The result of many hours spent before his subject, analysing her every feature and staring into her soul, Head of J.Y.M is undoubtedly one of the most psychologically arresting portraits from the decade. The intense accretion of pigment mirrors Auerbach’s acute powers of scrutiny and reveals his passionate relationship with paint; building up the surface of the composition, then scraping it away only to build it up again. In this manner, Auerbach strives to capture the unique presence of the person, the very essence of being seated before him.

Auerbach infamously depicts only subjects with whom he is extremely familiar: social intimacy affording an expressive freedom emancipated from the hesitancy of unfamiliarity. J.Y.M., acronym for Juliet Yardley Mills, is one of the cornerstone subjects of the artist's canon: “She was brought into the world to be a model, she came and sat and it was not quite like anything else” (Frank Auerbach cited in: Catherine Lampert, Frank Auerbach. Speaking and Painting, London 2015, p. 184). She first posed for him in 1956 when she was a professional model at Sidcup College of Art and continued to do so for over forty years until 1997. Curator Catherine Lampert, who has sat for Auerbach since 1978, has accounted that J.Y.M. became the first regular sitter at the artist's Camden studio, where he had moved in 1954. As the artist remembers “she was able to sit for an infinite time, sometimes hours without any break, quite extraordinary, and didn’t seem to mind it” (Ibid., p. 87). She arrived every Wednesday and Sunday until 1997 having taken two buses from her home in southeast London. Of this longstanding dialogue between artist and sitter, Mills has said: "we had a wonderful relationship because I thought the world of him and he was very fond of me. There was no sort of romance but we were close. Real friends" (Juliet Yardley Mills cited in: Exh. Cat., London, Royal Academy of Arts, Frank Auerbach, 2001, p. 26).

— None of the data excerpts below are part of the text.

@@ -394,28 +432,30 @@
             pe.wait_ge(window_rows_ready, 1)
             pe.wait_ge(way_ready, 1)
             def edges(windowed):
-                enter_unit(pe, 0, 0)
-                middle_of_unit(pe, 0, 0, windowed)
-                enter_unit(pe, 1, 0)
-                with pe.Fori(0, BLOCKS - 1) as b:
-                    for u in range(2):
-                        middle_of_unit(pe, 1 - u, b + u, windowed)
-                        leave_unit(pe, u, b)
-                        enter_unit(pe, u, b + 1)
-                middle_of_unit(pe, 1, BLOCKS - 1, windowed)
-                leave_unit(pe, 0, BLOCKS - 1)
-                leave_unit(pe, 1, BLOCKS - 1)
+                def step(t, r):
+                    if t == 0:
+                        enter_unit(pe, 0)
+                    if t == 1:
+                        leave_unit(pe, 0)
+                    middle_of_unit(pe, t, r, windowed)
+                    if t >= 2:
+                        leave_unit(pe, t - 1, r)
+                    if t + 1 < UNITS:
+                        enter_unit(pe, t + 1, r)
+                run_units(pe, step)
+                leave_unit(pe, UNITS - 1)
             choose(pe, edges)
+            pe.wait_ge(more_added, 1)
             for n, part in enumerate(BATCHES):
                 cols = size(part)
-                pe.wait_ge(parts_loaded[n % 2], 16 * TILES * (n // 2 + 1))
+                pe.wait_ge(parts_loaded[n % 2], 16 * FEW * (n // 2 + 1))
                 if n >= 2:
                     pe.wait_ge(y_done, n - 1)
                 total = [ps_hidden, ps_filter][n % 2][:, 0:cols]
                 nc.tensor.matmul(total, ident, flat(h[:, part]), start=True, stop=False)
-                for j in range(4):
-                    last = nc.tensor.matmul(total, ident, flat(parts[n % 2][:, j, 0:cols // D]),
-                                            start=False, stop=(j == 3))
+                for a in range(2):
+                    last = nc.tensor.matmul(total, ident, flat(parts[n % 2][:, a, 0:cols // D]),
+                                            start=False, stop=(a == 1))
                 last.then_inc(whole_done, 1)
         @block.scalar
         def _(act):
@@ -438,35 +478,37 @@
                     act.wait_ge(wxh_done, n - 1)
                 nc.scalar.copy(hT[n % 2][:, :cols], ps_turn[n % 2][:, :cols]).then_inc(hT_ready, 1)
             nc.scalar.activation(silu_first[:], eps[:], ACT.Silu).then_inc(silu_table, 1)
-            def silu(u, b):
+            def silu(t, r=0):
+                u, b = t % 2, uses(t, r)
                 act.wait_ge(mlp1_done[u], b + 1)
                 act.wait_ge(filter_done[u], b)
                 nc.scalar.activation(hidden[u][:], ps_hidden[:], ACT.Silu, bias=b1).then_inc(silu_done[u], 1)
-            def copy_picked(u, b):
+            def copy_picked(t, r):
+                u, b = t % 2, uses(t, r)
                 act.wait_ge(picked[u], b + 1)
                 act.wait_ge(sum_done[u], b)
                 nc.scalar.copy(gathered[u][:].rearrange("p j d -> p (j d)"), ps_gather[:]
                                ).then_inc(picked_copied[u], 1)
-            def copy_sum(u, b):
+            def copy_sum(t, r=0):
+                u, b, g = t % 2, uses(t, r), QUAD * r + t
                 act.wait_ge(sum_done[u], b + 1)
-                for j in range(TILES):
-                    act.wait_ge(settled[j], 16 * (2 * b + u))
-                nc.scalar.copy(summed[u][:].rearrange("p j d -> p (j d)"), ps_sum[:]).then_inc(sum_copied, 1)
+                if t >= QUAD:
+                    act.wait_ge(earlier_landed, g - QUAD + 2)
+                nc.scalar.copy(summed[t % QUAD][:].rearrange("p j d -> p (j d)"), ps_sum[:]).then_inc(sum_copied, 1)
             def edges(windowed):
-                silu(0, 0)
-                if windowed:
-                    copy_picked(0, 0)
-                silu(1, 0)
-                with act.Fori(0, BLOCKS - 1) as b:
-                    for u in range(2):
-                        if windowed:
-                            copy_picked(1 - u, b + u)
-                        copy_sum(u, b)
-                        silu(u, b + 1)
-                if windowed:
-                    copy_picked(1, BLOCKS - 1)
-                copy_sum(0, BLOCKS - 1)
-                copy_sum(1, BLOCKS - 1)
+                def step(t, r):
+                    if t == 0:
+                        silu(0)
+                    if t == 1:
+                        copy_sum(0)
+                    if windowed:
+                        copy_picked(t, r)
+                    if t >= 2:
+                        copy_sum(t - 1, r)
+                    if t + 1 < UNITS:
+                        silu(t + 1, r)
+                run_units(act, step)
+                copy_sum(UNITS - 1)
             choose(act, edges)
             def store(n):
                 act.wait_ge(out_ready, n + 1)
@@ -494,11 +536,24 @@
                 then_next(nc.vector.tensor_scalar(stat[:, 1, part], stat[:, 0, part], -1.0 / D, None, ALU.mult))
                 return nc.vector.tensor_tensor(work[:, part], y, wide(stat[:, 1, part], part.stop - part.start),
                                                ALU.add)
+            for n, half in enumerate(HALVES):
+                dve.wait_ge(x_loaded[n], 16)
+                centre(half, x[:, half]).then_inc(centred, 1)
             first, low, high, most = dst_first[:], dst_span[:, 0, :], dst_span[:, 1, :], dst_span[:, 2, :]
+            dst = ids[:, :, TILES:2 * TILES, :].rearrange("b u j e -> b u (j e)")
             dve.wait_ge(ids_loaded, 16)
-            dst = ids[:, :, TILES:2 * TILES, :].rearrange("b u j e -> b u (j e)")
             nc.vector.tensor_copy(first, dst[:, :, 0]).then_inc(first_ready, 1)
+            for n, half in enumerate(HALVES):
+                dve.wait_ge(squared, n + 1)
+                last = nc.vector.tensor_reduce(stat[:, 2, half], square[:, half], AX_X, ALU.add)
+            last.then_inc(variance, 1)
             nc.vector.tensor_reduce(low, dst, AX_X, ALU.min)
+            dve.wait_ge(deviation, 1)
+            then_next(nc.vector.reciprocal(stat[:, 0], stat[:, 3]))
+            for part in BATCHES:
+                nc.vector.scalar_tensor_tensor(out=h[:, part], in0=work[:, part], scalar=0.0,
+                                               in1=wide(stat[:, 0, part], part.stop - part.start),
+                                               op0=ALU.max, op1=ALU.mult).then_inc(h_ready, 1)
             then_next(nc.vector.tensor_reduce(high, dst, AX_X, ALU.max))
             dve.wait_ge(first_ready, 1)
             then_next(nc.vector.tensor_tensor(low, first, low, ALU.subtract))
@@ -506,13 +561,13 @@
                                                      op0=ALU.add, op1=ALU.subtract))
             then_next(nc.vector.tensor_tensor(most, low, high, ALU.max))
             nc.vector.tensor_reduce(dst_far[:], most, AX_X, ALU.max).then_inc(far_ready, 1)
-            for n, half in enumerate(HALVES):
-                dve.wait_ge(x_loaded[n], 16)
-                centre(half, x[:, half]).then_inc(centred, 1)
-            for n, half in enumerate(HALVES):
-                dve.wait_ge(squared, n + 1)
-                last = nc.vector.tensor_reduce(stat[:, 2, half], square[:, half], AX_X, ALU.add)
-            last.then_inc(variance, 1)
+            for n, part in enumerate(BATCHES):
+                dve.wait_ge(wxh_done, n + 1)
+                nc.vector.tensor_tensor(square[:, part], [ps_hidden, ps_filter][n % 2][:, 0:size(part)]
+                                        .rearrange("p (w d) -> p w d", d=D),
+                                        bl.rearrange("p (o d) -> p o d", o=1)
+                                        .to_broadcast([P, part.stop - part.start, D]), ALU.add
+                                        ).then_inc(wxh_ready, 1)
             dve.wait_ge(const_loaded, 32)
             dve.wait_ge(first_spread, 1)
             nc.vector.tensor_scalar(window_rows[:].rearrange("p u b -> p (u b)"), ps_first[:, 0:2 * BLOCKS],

Through brilliant colour and a faultless exhibition of charismatic painterly gesture, this portrait carries a terrific psychological and emotional charge, encapsulating Lampert's observation that J.Y.M. "was a force of nature" (Ibid., p. 87). Indeed, having by this point known J.Y.M. for twenty-five years, the present work powerfully illustrates Auerbach's statement that: "The person you're involved with most, say, is the most complicated to capture because you can't do a superficial likeness, you can't do a portrait painter's impression. You want something that measures up to the amount of feeling you have there" (Frank Auerbach cited in: William Feaver, Frank Auerbach, New York 2009, p. 230).